Кое-кто рассмеялся, кто-то заговорил, а все остальные дружно признали, что были чрезвычайно удивлены этим, когда читали отчеты миссии.
– Манузхай воспитывал Аскаму и был меньше своей жены, – продолжил Сандос, – поэтому мы приняли его за женщину. Чайипас же занималась разъездной торговлей, и это заставило нас считать ее мужчиной. Мы тоже подобным образом вводили в заблуждение руна.
– Но если руна, кроме лент, практически ничего не носят, – проговорил Джон, кашлянув, – разве не могли вы определить по внешнему виду…
– Половые органы руна становятся заметными только перед копуляцией, – проговорил Сандос и без обиняков продолжил: – Вместе с зубами и когтями это составляет наиболее явное отличие между мужчинами жана’ата и руна обоих полов. Однако это выяснилось не сразу, поскольку жана’ата обыкновенно одеты.
Эдвард Бер, как обычно сидевший напротив Сандоса, вдруг закашлялся. Похоже, что Эмилио опробует свои силы, решил Отец-генерал, проверяет, как далеко может зайти.
– Итак, отец Сандос, мы должны понимать, что мужские органы жана’ата являются незаметными. Вы пытаетесь шокировать нас, отец Сандос? – спросил Винченцо Джулиани, как он надеялся, убедительным тоном.
– Не смею представлять, что может шокировать вас, Владыка. Я пытался объяснить масштаб сходства между видами.
– А этот Супаари ВаГайжур, – проговорил Иоганн Фелькер, – деревня Кашан принадлежала ему?
Джулиани посмотрел на него. «И кто это меняет тему разговора?» – подумал он.
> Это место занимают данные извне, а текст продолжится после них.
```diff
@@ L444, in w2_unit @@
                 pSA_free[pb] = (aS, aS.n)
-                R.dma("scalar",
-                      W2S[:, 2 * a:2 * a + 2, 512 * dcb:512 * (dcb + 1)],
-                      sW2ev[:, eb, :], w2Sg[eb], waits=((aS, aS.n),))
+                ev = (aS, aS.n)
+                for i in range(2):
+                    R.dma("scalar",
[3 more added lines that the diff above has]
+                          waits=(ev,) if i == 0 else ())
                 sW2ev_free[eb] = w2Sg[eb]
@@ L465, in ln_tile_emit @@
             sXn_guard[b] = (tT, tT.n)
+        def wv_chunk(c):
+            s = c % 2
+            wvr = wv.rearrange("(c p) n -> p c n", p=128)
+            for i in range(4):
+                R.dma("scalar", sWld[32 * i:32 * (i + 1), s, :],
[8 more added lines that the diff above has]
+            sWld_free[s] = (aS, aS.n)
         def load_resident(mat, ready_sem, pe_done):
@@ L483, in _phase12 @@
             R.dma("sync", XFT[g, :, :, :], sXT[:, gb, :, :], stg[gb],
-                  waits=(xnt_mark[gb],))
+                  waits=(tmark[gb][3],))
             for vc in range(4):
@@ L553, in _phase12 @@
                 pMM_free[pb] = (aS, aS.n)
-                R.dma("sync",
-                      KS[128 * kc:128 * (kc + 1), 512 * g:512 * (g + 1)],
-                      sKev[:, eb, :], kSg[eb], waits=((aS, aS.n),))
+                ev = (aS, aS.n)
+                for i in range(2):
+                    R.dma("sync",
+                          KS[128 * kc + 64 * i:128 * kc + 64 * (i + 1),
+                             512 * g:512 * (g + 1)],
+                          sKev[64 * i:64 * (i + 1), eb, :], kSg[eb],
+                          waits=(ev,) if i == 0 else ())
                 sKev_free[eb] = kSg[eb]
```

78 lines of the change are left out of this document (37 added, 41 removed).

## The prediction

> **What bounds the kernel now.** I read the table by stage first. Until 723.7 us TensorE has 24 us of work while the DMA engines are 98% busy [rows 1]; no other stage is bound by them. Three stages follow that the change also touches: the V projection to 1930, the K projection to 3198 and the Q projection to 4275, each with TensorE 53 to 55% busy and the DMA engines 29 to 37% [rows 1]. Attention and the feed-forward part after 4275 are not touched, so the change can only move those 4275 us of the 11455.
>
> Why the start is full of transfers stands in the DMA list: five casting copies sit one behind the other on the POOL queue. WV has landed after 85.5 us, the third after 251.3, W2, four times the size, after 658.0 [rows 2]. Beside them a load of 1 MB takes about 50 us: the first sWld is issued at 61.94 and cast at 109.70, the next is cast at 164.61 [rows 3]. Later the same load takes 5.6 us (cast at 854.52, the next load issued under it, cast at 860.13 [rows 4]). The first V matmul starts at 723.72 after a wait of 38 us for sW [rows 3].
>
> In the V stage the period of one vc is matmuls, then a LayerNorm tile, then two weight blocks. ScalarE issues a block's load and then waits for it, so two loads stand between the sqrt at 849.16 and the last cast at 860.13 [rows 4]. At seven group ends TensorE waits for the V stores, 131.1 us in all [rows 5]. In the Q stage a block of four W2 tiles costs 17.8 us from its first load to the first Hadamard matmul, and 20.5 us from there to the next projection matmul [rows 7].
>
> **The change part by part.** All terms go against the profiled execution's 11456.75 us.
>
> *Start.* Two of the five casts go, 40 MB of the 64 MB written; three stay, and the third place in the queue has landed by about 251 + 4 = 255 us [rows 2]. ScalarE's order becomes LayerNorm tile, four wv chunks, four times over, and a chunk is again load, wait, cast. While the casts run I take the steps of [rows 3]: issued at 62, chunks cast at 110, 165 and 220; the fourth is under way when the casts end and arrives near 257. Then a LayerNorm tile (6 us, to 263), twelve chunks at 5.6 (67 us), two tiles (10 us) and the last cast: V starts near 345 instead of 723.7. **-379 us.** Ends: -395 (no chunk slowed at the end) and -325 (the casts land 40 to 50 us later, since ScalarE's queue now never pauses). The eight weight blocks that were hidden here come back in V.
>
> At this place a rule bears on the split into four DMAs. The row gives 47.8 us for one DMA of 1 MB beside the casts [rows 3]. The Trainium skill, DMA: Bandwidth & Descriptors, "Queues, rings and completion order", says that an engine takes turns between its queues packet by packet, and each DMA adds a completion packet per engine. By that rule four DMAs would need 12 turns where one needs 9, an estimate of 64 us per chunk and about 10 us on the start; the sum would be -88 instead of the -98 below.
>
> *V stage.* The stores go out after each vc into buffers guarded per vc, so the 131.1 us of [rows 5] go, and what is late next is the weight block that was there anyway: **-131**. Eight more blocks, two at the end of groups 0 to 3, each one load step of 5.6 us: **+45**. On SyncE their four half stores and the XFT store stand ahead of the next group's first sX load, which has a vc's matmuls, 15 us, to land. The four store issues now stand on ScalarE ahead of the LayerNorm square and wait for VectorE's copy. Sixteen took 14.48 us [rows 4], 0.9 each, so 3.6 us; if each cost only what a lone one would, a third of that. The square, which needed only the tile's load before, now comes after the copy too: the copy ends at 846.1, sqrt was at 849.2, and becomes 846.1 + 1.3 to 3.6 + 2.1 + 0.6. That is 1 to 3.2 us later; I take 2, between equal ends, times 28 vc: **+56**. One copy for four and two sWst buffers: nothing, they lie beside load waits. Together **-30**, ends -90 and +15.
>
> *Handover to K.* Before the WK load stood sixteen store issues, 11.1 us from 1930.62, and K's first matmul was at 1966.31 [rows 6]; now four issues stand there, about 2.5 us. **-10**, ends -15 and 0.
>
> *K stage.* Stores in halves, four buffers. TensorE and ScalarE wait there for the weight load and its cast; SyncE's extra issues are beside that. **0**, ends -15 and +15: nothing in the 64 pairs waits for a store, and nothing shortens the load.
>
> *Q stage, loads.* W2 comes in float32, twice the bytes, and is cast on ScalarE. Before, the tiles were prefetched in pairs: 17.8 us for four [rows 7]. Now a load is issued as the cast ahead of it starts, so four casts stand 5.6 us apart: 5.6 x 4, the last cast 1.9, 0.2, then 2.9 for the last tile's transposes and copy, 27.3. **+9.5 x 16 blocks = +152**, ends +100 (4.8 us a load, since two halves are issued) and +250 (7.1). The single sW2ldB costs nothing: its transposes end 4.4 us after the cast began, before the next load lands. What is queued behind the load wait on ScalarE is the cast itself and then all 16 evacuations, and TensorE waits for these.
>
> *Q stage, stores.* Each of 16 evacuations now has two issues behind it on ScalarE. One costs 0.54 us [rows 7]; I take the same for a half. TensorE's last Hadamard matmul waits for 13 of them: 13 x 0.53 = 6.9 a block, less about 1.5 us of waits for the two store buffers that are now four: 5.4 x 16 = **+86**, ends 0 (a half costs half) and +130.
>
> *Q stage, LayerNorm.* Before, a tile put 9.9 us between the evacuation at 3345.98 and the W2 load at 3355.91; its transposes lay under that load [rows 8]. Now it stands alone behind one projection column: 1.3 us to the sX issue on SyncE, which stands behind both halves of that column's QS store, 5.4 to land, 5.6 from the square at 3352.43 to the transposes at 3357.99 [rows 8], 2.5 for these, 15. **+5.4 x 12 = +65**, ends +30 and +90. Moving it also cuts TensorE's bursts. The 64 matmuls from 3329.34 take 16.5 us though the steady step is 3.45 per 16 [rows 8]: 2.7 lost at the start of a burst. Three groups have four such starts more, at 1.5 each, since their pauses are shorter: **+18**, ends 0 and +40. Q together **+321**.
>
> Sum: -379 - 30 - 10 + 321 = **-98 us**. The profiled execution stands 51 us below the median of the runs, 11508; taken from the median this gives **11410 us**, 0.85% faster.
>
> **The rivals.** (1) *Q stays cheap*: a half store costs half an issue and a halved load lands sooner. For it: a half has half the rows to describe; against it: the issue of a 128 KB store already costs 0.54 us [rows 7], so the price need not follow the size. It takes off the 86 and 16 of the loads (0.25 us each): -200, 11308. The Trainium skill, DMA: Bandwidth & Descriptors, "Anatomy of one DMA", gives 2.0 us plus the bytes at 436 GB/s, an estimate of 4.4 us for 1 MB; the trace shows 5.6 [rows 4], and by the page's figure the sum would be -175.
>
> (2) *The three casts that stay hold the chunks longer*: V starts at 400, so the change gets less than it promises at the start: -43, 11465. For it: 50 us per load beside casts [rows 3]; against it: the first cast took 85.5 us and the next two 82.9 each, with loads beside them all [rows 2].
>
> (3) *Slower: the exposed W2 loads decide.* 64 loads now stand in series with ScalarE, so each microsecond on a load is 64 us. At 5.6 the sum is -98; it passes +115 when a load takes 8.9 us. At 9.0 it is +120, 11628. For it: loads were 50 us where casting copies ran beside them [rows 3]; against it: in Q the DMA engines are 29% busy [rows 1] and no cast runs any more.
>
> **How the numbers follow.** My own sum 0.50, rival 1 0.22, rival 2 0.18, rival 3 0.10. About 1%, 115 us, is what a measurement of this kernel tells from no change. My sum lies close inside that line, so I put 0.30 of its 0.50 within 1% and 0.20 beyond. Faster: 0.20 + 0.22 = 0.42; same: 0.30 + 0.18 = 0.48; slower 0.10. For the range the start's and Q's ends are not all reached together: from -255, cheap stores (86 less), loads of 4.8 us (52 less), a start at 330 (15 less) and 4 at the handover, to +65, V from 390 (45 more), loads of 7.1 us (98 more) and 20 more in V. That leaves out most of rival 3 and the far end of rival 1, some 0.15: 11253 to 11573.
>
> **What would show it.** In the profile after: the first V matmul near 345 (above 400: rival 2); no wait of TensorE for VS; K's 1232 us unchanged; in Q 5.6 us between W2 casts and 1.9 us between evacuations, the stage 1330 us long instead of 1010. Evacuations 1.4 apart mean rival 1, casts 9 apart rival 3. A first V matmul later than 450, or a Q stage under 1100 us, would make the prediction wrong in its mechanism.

– Нет. Ну разве что фигурально. Ни селение, ни сами руна ему не принадлежали. – Подумав, Сандос покачал головой с уже большей уверенностью: – Нет. В моем понимании, ему принадлежало право торговать с ними. Если бы ВаКашани оказались недовольны им, то могли бы уговорить другого коммерсанта выкупить права у Супаари, хотя ему была бы предоставлена возможность скорректировать свои соглашения с ВаКашани так, чтобы учесть их нужды. Это был с обеих сторон равный контракт.
– А как оплачивали работу руна? – вдруг спросил Фелипе. – Описания их деревни не свидетельствуют о том, что над ними довлели материальные соображения.
– За свои бутоны и лепестки они получают промышленные товары: благовония, лодки, керамику, ленты и так далее. Кроме того, существовала банковская система, аккумулировавшая прибыль. Доходы всех деревень соединялись. Не знаю, правда, как они поступали, когда семья перебиралась из одной деревни в другую.